The correlation information, which indicates the relationship between the rotational speed of the internal combustion engine and the period ω of cycle of the change in the variable torque, is preset in a form of a map, a table or a mathematical equation according to the specification of the internal combustion engine installed in the vehicle together with the valve timing adjuster 1. The correlation information is stored in the memory 36a of the control circuit 36 and is used to compute the period ω of cycle of the change in the variable torque. Alternatively, the period ω of cycle of the change in the variable torque may be learned from the output of the cam angle sensor 7 and the output of the crank angle sensor 8, and the correlation information stored in the memory 36a may be updated regularly based on the result of the learning.

Furthermore, the holding operation is continued until the stable operational condition, which serves as the limiting condition, is no longer satisfied.

As described above, even when the average variable torque Tca is balanced with the urging torque Ts at the time of limiting the actual phase Pr within the target phase range ΔPt, the oil is certainly supplied to the advancing chambers 51-54 or the retarding chambers 55-58 by alternately repeating the advancing supply period and the retarding supply period.

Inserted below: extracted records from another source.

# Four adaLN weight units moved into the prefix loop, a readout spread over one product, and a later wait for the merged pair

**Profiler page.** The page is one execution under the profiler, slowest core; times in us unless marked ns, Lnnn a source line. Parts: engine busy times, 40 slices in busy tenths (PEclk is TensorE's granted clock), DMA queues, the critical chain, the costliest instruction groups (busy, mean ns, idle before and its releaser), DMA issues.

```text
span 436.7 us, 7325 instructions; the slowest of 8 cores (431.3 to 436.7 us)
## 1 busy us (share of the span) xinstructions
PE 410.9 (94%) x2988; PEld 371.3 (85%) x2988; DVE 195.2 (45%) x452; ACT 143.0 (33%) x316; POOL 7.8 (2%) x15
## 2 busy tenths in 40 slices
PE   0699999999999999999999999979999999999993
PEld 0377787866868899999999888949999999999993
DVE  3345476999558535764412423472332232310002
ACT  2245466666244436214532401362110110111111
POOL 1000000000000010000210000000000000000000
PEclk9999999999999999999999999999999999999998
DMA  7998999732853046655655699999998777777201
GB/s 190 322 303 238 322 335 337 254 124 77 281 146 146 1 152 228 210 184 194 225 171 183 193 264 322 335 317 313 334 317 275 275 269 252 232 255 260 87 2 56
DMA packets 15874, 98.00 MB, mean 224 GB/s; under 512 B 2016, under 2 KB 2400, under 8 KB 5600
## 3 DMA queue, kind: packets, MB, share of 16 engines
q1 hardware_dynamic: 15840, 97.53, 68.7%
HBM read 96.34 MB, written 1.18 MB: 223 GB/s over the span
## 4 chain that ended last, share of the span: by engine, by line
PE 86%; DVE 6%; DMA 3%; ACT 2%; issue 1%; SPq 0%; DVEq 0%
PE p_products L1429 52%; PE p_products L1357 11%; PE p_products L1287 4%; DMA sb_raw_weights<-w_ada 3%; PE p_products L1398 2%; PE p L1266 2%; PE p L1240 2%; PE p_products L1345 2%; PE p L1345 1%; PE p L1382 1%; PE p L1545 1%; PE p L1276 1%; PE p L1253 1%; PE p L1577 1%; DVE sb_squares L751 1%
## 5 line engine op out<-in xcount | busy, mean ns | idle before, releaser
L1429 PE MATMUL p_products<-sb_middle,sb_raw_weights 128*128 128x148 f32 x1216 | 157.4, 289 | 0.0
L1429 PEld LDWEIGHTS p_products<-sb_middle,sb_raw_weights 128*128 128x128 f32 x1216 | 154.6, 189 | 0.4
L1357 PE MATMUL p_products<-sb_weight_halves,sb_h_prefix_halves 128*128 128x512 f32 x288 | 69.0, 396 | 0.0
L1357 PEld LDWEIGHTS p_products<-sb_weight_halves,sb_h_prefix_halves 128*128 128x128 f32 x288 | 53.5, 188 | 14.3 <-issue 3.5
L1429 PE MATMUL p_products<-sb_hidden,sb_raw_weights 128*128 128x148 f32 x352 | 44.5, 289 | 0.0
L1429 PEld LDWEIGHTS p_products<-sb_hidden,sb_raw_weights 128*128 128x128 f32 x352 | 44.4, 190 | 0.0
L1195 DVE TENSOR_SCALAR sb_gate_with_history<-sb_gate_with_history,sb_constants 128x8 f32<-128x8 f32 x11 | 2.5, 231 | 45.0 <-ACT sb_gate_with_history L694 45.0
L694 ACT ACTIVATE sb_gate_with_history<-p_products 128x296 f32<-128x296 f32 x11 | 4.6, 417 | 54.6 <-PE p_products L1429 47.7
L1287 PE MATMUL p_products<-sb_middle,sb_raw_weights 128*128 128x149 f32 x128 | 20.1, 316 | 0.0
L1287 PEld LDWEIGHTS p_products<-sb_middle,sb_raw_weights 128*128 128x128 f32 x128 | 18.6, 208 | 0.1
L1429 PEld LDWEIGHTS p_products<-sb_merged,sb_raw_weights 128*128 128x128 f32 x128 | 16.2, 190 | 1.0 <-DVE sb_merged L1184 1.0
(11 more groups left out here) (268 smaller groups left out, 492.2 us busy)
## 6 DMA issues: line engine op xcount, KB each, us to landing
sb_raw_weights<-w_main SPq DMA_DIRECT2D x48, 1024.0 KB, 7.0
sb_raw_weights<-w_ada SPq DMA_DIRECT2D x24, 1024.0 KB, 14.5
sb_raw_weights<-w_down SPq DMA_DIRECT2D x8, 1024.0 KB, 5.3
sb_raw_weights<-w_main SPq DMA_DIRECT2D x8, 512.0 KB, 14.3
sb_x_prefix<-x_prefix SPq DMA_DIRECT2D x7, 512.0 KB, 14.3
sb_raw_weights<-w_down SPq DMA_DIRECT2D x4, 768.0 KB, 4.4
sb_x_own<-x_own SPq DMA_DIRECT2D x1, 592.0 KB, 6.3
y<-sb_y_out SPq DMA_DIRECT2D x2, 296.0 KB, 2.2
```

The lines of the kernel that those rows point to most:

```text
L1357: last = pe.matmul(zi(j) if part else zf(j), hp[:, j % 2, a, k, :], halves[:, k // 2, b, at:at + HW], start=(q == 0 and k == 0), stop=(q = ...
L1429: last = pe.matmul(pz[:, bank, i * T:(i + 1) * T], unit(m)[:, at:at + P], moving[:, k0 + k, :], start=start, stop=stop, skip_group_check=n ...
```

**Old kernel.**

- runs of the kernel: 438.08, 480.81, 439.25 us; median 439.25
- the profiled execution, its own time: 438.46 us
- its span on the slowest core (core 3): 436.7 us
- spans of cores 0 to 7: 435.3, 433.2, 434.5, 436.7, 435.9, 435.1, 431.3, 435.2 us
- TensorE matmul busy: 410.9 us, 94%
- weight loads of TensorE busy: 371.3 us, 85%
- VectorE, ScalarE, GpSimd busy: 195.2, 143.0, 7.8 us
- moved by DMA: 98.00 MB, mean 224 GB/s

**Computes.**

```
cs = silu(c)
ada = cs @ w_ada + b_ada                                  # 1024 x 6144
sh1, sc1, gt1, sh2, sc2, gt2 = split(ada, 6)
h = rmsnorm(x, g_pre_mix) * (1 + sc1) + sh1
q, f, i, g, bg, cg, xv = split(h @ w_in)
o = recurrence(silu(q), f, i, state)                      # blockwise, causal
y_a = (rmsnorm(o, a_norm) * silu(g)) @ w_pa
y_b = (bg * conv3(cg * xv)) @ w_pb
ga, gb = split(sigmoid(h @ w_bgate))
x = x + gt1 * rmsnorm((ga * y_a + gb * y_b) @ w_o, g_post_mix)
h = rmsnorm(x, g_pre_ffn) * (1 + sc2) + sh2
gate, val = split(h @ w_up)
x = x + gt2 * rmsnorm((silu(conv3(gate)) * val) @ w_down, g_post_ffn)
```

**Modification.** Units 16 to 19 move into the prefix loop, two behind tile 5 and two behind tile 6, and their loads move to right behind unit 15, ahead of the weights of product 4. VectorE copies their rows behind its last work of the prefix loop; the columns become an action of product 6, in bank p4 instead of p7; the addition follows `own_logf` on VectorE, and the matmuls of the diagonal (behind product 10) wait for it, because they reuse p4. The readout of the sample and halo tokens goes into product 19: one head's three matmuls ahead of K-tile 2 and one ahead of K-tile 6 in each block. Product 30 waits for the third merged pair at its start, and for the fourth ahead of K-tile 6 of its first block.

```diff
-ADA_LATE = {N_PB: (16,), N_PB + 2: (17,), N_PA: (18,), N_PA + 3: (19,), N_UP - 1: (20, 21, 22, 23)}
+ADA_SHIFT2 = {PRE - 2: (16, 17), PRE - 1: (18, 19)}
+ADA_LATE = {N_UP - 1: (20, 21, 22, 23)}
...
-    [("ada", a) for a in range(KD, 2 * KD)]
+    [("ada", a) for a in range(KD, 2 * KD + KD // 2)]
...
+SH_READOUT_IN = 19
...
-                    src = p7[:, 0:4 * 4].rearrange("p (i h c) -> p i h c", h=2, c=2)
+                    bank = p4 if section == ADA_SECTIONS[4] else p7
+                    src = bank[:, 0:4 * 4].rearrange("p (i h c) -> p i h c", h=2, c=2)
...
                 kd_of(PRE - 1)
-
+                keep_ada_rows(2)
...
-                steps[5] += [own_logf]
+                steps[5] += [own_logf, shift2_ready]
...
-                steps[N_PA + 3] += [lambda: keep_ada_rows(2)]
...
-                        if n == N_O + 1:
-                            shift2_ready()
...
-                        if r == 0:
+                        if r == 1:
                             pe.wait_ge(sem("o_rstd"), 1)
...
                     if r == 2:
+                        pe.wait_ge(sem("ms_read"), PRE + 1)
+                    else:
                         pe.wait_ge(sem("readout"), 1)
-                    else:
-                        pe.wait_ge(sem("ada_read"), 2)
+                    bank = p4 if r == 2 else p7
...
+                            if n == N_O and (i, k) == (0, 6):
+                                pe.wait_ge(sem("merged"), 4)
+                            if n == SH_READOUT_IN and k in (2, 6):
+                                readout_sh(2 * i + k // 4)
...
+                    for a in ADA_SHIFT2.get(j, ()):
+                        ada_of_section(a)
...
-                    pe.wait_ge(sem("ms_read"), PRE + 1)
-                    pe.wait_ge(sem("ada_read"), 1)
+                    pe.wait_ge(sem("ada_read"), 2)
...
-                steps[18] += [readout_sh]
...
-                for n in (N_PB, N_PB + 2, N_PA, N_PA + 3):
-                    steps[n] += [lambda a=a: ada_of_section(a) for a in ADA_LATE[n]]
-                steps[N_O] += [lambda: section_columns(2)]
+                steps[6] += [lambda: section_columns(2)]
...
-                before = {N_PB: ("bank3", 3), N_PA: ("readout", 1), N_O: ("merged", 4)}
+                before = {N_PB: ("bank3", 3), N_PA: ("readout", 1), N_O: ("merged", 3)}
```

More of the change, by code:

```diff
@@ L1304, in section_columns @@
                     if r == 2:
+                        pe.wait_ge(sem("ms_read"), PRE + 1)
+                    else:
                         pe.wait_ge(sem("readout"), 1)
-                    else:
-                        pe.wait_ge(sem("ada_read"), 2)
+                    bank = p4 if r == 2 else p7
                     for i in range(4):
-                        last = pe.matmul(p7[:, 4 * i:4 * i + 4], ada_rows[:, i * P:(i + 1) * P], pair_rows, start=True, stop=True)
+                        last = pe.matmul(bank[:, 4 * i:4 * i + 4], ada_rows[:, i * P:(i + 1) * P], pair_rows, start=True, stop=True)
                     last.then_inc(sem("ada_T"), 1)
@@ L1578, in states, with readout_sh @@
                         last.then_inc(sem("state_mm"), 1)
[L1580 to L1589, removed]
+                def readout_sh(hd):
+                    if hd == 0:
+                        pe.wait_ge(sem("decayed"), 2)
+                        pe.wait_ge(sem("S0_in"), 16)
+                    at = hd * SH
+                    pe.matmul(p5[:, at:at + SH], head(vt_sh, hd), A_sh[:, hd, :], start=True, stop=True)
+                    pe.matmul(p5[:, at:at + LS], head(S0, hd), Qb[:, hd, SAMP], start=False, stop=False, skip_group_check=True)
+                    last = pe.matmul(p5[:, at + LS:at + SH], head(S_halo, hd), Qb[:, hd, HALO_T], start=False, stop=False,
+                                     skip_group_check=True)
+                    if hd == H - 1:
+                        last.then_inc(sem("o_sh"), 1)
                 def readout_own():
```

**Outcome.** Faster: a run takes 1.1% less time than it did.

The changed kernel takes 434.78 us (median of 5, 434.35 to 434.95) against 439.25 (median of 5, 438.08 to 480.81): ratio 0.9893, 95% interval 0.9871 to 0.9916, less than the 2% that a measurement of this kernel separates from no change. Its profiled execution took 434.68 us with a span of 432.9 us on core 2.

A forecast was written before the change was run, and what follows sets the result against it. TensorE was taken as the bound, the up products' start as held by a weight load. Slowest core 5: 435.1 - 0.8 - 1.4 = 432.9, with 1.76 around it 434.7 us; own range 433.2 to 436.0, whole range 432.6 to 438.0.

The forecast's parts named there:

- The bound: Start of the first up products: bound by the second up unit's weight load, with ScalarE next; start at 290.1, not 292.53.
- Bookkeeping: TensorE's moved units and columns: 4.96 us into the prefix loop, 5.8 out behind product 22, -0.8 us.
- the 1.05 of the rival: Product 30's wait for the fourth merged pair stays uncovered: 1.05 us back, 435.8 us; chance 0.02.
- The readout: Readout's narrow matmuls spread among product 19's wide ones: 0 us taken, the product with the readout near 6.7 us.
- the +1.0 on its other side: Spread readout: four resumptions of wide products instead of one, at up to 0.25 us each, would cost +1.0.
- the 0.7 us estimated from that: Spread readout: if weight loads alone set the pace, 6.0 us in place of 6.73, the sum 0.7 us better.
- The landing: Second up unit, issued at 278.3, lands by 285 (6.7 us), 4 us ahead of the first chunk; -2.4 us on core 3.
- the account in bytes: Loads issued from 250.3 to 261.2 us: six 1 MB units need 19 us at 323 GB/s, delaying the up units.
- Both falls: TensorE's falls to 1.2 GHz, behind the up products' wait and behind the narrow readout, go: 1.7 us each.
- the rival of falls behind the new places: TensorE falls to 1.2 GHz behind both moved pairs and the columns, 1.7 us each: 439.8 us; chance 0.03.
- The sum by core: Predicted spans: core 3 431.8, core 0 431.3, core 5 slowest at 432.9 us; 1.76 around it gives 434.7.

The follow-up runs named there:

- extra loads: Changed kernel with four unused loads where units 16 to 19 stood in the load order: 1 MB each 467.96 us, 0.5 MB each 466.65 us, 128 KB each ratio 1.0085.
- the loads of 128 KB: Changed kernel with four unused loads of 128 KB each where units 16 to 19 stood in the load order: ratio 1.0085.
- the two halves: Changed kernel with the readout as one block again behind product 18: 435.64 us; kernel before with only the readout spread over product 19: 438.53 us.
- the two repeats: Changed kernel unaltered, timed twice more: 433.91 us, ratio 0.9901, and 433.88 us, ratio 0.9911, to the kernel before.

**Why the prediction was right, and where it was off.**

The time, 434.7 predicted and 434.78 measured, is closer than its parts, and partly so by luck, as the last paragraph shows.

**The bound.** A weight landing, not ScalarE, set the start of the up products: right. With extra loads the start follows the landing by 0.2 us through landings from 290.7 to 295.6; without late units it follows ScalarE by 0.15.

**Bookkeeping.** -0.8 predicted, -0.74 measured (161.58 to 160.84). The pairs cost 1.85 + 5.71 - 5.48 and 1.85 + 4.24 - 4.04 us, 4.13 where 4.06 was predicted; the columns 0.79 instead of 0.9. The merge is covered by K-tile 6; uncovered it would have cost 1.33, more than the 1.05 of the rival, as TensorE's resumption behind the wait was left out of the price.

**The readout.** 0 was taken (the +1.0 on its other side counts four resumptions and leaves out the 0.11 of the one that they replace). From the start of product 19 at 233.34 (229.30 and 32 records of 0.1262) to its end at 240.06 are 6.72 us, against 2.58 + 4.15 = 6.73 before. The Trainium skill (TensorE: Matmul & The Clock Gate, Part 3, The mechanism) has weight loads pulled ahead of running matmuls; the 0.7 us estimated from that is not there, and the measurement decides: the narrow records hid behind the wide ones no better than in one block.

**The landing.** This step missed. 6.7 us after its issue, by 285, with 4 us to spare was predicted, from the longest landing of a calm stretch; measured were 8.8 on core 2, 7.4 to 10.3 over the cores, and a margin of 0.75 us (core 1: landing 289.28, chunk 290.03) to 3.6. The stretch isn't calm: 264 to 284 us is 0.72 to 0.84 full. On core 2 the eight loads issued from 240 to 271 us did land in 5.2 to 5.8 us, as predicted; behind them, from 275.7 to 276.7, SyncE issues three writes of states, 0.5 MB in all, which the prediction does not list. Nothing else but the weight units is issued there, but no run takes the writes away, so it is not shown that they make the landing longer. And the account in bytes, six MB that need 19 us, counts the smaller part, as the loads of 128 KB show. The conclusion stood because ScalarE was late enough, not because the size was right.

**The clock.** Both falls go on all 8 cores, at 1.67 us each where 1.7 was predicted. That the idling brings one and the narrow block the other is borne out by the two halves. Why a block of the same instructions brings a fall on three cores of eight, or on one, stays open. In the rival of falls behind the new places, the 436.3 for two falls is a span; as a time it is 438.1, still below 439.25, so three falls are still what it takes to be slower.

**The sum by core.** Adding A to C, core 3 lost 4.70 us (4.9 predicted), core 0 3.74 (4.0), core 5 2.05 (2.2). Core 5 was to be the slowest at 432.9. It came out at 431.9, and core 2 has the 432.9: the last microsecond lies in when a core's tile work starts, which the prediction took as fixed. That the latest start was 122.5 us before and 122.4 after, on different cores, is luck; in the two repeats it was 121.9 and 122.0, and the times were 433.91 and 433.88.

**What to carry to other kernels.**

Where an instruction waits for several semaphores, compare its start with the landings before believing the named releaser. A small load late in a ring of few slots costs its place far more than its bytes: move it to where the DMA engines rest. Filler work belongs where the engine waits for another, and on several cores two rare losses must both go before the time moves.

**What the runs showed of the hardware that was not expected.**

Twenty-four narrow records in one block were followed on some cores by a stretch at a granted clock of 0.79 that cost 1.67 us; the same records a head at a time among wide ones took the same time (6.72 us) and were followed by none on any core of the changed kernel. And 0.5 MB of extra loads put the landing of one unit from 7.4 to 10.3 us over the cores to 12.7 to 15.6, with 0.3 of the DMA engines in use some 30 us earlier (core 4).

In this way, even under the influence of the relatively large variable torque, the outflow of the oil from the advancing chambers 51-54 and the retarding chambers 55-58 is well limited. Therefore, the fluctuating movement (oscillating rotational movement) of the vane rotor 14 relative to the housing 18 can be limited without the need for increasing the urging torque Ts of the assist spring 22. Furthermore, the advancing supply period and the retarding supply period are alternately repeated to generate the rotational torque Tv, which shows the cyclic change with the period of cycle that is different from the period ω of cycle of the change in the variable torque. Therefore, the rotational torque Tv acts against the variable torque to effectively limit the fluctuating movement of the vane rotor 14.

As described above, according to the first embodiment, the actual phase Pr is appropriately limited within the target phase range ΔPt, and the valve timing is adjusted to the appropriate timing, which is appropriate for the internal combustion engine. Furthermore, the hammering sound, which is caused by the collision between the housing 18 and the vane rotor 14, can be advantageously limited.

Second Embodiment

A second embodiment of the present invention, which is a modification of the first embodiment, will be described with reference to FIG. 12.

As shown in FIG. 12, the discharge pressure of the oil at the oil pump 4 driven by the internal combustion engine, i.e., the pressure of the oil supplied to the advancing chambers 51-54 and the retarding chambers 55-58 is increased in response to an increase in the rotational speed of the internal combustion engine. Also, the pressure of the oil changes depending on the environmental temperature.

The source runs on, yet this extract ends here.